Пока зеленоглазая брюнетка непонимающе хлопала пушистыми ресничками, Федор, Евдокия и Домна спешно воздвигли в разумах дополнительные барьеры, отгораживаясь от эмоций собравшихся за стеной москвичей. Безобидных по-одиночке, и терпимых в небольшой толпе — но когда многотысячное собрание людей думает и чувствует в унисон... Это уже скорее не толпа, а могучий зверь, способный лишь на простые чувства. Простые, но при том невероятно сильные и яркие, легко способные свести с ума отдельные слабые частицы могучей общности! А уж если кто-то с самого детства оттачивал свою чувствительность к малейшим движениям человеческой души, и достиг в этом деле немалых успехов...
— Ежели кто почувствует, что вот-вот сомлеет, тут же говорите. Понятно?

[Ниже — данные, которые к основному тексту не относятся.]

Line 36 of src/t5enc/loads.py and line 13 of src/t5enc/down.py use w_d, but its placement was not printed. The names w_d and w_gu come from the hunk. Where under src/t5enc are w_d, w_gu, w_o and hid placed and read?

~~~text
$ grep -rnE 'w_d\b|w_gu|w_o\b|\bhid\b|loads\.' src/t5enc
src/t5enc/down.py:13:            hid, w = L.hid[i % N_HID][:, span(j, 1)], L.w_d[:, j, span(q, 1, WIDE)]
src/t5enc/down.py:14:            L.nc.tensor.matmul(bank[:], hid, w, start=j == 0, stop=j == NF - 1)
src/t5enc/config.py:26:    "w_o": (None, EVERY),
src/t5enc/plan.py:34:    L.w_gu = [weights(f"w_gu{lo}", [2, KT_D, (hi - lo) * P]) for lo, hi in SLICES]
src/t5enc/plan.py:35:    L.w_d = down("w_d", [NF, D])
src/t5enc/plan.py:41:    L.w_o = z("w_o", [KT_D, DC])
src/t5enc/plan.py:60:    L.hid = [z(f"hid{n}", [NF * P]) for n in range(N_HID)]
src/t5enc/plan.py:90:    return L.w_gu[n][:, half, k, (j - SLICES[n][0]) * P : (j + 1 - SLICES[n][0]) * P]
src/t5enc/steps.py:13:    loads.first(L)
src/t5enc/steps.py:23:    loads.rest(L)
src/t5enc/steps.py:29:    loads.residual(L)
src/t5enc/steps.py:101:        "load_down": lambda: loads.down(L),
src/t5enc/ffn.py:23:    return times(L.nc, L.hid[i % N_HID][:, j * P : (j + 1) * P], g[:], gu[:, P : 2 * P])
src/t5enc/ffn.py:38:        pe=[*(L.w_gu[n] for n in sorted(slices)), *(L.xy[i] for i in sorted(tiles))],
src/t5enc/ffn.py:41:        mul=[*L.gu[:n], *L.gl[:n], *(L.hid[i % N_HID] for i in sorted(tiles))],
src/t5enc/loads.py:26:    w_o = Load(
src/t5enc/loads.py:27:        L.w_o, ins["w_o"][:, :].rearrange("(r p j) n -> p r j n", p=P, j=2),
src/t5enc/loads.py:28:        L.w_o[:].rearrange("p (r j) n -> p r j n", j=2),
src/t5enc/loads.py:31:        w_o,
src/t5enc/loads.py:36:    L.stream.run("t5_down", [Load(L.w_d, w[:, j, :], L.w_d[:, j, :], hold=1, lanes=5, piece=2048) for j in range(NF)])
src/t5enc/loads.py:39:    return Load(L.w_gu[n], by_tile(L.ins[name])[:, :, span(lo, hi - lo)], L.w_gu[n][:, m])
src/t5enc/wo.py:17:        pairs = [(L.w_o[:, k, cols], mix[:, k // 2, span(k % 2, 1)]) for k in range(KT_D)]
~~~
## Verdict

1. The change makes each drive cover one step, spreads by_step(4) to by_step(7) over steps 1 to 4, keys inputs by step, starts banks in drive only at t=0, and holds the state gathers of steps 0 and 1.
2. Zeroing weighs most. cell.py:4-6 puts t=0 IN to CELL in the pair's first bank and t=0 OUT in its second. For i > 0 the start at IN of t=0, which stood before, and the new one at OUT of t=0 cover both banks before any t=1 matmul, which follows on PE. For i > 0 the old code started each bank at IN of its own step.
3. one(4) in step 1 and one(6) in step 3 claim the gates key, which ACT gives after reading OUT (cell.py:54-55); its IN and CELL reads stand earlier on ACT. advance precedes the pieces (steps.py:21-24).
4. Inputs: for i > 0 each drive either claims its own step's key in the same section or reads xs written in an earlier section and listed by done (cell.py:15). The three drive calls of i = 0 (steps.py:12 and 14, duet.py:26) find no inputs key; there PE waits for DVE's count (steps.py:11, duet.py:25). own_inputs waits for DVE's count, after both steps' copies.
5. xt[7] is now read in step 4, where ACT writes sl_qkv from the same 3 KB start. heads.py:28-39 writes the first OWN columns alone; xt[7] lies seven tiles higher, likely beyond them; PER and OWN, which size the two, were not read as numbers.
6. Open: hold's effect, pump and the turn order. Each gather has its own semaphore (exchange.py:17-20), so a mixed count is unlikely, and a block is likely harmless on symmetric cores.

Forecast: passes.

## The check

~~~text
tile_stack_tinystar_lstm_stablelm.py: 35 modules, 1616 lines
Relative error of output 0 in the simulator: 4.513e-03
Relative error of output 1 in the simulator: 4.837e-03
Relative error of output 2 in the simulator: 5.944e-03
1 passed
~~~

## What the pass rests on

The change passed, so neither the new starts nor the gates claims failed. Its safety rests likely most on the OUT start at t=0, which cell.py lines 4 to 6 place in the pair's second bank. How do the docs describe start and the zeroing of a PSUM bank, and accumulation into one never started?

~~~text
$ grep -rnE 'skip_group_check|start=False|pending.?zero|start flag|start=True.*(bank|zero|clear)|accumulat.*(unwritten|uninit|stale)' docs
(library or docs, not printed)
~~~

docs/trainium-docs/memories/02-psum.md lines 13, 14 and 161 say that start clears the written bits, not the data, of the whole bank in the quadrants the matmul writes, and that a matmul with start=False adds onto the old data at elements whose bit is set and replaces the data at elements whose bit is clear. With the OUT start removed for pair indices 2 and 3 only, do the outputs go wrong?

Оглядев младших (в число коих попала и Дивеева), царевич Иоанн уселся на свое место и приготовился бдить — в кои-то веки радуясь о том, что в эмпатии он всего лишь крепкий середнячок, и сможет присмотреть за родными и близкими. Вскоре на стену поднялся батюшка, оставивший своих ближников в небольшом отдалении: прислонив посох к кирпичному зубцу, он уселся и смежил веки, зашептав молитву-обращение к Богородице. Но вот в последний раз прозвенели колокола — и людское море постепенно затихло, заметив, как из раскрывшихся ворот Николькой башни вышла одинокая фигура с посохом. Пока она шагала к помосту, бдящий Иоанн Иоанович услышал жалобный скрип дерева и тут же встрепенулся, окинув все креслица быстрым взором. И тут же отвернул лицо: это отец так сильно сжал подлокотник, что тот потихоньку отрывался от своего основания...
— Народ мой... Люд православный, москвичи и гости столицы!
Взойдя на возвышение, Дмитрий остановился недалеко от края. Постоял так с полминуты, а затем медленно стянул с лица узкую тряпицу, скрывавшую страшные бельма его слепых глаз. После недолгого молчания по морю людских голов пошли многоголосые волны тихих стонов и сдавленных восклицаний — а слепец на том не остановился, сняв и Золотую шапку. При виде короткой седины стенания стали громче, стали доноситься выкрики и что-то невнятное, но явно несущее угрозу врагам любимого государя-наследника... Однако могучий зверь разом присмирел, стоило ему увидеть вздетую вверх руку.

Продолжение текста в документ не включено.